Let others worry about the whereabouts of Macavity or what song the Sirens sang or why bread and butter always falls with the butter side down. Once we got to grips with the mystery of typing *without looking at the keys*, puzzles of more immediate import impinged upon us.
Why were typewriting erasers red-brown discs, given the colour came off on the paper, their gritty texture tore the page, and that annoying circular shape soon wore down into straight edges anyway? What caused those little brushes on pencil-shaped typing erasers to so frequently shed pesky mini bristles into the machine's innards? What possessed us not to copyright our idea of masking erasures by rubbing the area lightly with white chalk? Who started the rumour we'd get the galloping giggles if we breathed too many fumes from the thinner keeping liquid correction bloggo from clotting after the fashion of a half-empty container of Soft Scrub?

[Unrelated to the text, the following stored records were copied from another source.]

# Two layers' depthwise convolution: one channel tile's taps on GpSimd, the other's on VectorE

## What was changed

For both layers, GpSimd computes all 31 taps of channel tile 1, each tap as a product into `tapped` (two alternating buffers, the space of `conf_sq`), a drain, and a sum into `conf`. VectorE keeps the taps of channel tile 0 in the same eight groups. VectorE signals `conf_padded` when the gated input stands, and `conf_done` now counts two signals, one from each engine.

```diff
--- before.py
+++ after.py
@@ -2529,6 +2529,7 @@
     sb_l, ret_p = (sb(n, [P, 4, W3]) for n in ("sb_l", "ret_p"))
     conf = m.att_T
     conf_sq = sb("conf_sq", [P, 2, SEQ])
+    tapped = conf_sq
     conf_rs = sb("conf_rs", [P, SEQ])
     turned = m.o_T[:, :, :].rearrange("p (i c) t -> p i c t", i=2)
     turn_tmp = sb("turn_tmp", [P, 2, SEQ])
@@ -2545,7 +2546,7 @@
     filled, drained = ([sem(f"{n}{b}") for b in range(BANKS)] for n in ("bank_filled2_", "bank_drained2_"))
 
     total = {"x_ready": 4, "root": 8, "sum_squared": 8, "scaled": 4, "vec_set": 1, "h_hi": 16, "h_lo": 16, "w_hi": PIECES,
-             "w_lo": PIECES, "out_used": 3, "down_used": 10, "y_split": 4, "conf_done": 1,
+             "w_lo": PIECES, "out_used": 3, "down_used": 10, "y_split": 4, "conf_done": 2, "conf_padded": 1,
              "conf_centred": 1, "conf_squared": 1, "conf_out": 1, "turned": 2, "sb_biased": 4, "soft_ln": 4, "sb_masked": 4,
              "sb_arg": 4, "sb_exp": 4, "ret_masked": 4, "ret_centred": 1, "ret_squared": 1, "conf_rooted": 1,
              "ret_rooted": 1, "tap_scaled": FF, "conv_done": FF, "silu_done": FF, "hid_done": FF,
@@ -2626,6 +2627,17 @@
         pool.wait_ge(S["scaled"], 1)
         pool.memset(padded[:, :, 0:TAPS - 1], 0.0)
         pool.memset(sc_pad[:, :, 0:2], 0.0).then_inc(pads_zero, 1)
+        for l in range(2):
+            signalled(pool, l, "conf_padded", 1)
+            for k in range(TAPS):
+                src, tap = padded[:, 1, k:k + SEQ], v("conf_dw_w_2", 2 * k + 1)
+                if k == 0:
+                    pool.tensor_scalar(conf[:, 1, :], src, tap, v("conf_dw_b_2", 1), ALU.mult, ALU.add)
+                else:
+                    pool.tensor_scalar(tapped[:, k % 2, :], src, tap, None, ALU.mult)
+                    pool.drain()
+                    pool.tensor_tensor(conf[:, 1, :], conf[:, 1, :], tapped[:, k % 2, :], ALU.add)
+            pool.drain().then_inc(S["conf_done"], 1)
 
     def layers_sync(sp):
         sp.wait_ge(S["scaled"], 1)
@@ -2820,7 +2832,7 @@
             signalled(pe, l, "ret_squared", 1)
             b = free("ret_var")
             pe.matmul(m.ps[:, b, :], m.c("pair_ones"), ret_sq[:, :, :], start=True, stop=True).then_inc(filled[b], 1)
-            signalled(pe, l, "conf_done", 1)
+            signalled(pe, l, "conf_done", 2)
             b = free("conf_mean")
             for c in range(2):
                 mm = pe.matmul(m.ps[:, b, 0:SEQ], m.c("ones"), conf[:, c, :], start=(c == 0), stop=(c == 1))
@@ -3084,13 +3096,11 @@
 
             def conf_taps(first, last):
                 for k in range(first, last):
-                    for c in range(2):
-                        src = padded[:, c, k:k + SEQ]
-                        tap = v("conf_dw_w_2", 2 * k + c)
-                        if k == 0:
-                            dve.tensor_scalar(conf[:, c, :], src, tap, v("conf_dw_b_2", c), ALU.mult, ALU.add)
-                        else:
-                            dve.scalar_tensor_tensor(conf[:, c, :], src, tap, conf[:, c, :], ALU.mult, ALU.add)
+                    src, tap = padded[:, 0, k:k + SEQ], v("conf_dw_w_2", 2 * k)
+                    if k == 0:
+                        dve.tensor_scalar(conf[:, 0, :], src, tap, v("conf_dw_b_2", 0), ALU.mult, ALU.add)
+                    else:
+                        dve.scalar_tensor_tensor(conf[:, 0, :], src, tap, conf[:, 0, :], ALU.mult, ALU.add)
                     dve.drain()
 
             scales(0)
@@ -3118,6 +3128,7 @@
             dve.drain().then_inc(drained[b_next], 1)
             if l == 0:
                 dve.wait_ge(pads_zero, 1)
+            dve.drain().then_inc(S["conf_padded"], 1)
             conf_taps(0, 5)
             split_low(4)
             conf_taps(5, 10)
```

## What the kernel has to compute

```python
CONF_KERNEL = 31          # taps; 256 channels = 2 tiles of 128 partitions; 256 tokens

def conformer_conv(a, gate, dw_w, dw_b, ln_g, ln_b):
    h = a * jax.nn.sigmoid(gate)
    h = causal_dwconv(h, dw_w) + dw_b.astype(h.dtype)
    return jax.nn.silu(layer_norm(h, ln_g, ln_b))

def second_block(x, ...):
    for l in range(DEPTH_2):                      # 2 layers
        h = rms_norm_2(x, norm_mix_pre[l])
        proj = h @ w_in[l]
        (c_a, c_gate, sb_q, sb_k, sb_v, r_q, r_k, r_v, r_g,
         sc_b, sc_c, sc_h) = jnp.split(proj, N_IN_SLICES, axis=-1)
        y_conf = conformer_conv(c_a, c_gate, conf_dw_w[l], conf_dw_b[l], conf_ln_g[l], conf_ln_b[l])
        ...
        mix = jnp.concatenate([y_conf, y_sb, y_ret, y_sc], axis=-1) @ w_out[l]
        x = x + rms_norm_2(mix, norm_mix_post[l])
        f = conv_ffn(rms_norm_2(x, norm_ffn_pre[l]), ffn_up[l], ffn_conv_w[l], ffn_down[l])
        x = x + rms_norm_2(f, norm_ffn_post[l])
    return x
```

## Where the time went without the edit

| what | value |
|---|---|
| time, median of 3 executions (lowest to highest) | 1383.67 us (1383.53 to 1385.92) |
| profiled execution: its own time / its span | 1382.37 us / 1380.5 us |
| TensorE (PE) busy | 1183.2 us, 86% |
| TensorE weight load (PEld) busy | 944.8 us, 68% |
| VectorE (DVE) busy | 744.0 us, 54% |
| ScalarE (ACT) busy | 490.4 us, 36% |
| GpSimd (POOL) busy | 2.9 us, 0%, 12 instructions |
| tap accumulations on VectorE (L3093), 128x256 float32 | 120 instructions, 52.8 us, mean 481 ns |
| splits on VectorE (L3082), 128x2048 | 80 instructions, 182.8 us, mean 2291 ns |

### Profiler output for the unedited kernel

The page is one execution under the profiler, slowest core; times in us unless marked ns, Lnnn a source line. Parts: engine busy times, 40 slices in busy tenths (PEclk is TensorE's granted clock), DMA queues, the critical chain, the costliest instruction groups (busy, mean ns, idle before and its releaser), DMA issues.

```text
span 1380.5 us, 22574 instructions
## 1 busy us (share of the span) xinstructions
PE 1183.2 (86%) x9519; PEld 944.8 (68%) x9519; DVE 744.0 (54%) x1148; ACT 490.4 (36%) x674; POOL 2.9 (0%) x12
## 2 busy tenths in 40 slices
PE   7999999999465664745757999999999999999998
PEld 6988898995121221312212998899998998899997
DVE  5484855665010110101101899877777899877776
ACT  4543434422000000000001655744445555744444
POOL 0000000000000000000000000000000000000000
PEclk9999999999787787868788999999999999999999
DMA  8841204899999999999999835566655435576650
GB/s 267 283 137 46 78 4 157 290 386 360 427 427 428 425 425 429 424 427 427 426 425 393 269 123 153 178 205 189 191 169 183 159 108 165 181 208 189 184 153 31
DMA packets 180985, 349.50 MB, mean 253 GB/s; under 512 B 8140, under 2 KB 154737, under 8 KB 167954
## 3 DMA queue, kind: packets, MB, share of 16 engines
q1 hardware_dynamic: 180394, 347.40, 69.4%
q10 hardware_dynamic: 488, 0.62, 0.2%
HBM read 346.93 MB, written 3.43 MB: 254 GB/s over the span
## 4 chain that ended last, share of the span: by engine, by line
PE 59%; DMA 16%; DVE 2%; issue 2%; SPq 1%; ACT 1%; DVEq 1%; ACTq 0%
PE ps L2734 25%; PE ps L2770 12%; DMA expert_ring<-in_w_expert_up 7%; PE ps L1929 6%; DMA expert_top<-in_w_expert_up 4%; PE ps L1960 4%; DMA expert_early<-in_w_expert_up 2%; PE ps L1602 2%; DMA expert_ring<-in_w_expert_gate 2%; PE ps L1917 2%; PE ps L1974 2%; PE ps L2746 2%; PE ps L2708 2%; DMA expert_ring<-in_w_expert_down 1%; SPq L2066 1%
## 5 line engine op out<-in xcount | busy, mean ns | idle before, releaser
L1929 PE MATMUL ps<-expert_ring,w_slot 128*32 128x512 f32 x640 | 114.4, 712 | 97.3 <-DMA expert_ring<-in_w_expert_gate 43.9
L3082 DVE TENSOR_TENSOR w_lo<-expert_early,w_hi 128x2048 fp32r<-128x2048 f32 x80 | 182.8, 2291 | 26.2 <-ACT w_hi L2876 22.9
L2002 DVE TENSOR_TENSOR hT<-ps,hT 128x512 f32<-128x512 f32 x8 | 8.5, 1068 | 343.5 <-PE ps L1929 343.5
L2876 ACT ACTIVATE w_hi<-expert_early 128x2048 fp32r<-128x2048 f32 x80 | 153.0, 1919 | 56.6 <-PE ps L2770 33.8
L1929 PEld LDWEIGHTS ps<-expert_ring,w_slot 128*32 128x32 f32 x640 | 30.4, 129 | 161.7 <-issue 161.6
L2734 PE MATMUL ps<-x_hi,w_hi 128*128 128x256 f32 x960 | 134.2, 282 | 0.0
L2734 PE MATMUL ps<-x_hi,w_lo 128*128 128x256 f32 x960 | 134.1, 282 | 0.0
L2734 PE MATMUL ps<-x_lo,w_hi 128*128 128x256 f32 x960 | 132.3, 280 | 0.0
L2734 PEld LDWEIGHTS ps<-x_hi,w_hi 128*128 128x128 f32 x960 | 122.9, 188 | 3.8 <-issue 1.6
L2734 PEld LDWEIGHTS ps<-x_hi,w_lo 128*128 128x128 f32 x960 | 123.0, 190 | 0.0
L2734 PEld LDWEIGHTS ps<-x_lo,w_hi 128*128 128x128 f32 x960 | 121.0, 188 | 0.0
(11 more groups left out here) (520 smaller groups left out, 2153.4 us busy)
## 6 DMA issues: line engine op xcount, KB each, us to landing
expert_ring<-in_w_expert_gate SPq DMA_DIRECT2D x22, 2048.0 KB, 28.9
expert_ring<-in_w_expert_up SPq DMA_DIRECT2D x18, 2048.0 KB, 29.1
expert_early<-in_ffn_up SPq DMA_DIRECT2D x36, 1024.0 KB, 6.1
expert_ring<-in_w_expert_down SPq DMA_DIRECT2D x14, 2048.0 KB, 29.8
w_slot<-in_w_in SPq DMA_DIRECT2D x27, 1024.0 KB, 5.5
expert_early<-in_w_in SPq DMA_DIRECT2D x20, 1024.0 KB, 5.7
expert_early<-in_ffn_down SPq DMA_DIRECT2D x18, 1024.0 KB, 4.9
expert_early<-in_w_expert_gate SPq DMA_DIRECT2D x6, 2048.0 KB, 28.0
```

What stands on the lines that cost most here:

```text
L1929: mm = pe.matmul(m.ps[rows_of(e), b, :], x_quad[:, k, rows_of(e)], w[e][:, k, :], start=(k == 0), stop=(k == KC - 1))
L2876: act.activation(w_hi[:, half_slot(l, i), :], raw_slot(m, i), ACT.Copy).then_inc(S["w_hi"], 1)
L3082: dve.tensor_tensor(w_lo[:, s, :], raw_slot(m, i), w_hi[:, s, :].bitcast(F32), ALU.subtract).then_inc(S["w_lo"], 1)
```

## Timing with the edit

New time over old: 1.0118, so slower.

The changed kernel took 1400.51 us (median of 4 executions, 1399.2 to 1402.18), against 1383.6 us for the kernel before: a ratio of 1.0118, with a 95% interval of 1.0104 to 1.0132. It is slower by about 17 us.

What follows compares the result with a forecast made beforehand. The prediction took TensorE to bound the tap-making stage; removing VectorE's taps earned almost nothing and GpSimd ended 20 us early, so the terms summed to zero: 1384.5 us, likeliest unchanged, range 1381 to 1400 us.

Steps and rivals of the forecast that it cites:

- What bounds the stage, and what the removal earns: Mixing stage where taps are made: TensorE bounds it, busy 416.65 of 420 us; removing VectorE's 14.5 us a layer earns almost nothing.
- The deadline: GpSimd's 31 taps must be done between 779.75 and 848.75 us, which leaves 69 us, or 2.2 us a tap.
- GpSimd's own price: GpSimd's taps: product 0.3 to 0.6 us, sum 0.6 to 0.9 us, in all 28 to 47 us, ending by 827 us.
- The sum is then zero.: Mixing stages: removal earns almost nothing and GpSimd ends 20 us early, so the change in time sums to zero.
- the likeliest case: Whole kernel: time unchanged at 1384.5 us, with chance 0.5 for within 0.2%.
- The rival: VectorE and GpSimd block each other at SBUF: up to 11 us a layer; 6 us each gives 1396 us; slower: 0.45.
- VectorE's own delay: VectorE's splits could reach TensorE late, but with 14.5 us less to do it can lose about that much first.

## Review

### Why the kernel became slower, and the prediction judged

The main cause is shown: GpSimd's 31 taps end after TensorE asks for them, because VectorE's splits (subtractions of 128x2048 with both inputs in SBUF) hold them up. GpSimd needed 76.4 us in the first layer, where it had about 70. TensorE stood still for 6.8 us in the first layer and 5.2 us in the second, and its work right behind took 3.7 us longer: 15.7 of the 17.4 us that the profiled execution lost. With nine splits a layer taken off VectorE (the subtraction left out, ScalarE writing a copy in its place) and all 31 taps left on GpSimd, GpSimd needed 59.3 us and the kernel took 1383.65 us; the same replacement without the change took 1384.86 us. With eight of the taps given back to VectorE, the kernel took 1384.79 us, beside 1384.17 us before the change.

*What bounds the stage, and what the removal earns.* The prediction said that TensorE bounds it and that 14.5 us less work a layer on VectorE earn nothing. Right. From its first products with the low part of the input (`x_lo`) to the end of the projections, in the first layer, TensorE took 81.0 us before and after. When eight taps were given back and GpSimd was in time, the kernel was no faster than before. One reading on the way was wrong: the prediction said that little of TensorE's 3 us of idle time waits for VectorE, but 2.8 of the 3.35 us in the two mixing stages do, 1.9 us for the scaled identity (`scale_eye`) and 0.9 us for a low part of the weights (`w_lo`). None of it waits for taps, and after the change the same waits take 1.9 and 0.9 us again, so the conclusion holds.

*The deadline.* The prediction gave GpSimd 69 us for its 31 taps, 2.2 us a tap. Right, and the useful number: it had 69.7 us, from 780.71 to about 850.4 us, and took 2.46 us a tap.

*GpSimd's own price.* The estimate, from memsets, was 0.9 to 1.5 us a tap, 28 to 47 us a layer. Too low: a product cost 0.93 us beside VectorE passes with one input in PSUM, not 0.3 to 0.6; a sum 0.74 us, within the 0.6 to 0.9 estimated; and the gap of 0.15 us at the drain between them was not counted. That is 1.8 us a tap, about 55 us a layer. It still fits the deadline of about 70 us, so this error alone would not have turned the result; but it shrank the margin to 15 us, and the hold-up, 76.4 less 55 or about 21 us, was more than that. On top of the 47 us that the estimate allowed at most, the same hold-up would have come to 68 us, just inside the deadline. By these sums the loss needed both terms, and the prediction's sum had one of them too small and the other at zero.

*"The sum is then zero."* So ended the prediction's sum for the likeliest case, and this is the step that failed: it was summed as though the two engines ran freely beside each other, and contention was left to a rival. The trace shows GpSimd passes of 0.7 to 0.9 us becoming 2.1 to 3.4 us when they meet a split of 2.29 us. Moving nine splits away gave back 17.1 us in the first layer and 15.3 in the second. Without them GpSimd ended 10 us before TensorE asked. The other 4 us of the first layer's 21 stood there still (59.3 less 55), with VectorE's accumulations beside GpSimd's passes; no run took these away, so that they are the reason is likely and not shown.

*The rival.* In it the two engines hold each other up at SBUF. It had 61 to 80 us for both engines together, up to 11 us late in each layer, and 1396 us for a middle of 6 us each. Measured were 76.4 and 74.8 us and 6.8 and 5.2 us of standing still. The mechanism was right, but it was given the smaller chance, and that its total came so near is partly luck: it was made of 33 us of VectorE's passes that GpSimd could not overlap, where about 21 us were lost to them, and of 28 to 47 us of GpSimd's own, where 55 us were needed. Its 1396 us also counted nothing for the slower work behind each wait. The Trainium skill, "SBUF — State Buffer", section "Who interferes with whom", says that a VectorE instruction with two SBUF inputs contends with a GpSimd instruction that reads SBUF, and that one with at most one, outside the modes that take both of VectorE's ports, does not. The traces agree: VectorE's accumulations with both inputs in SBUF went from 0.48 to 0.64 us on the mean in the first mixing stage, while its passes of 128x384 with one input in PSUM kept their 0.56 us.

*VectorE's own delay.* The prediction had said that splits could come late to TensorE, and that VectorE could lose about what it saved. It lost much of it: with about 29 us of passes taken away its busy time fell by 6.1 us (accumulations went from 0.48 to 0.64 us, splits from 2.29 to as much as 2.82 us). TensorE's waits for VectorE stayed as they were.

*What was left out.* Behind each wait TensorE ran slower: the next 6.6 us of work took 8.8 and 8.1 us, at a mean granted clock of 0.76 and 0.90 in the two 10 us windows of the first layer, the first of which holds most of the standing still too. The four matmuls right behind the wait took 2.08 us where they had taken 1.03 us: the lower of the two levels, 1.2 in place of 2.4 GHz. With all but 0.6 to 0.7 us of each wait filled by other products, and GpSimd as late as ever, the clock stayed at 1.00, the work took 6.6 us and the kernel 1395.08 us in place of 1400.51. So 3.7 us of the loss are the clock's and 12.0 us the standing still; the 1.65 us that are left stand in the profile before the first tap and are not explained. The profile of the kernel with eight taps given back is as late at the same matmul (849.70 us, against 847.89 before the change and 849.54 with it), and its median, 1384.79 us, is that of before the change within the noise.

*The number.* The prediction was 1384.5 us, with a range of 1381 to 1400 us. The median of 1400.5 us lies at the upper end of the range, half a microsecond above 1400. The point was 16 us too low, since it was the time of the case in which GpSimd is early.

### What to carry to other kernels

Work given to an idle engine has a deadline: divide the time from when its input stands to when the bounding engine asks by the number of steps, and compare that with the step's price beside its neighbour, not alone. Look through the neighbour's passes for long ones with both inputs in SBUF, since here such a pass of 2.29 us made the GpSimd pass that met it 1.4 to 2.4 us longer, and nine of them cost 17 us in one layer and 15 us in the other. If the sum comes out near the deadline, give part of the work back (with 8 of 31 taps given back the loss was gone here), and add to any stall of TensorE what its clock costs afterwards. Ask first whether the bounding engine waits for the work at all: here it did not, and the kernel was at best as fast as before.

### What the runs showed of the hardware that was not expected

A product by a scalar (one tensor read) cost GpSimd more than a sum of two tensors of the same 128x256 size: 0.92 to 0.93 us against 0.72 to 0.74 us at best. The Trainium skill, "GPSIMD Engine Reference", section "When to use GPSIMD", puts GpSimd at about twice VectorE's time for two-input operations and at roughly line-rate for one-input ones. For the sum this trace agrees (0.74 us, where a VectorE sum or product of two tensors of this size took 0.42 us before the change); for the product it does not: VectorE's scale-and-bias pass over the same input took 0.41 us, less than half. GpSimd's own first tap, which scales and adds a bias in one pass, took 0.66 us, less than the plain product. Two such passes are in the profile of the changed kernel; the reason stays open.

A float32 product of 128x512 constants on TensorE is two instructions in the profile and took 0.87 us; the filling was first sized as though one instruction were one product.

Further, how could it be the case that using those chunks of Plasticine-like gubbinge to remove accumulations of ink and tiny shreds of ribbon fibres from key faces invariably deposited more black gunk on our fingers than anywhere else? Would the British Empire totter if, despite constant stern warnings in secretarial school not to do so, we furtively cleaned out blocked o or a or other "closed" letters and numbers with a pin?
Of course, it's true we no longer have an empire....
I was among those who initially found electric typewriters difficult to operate. They tended to run away with me, for the slightest touch of a key left lengthy spoors of aaaaas or mmmmms. They also absorbed the hearty thump integral to my typing style, providing no answering clunk as feedback. Indeed, it is no exaggeration to say every manual typer I used for any length of time developed a slight depression on the space bar, not to mention a pitted platen presenting the appearance of having been bombarded with miniature coconuts.
One office mystery however is easily solved. I could always tell if someone else had used my manual typewriter, because its "touch" was different.
It would make a good clue in a mystery novel.
NECESSARY EVIL or THE BSP TICKER
Before the advent of email which, like Ariel, gets there and back in two pulse-beats, it was proverbially said good news would have a problem departing the premises whereas bad tidings easily leapt out to travel thousands of miles. In Necessary Evil we firmly shove the former sort through the portal, and here it is! News, that is, not the door.
A SUMMER CHALLENGE or READING REED & MAYER
We are happy to announce John's most recent adventure, Six For Gold, has been chosen to be a featured book in Liz Clifford's Summer Mystery Reading Challenge. Sixfer will be gleaming in the spotlight on July lst at Liz's website http://www.reviewedbyliz.com We'll be dropping in to visit, so perhaps we'll see you there.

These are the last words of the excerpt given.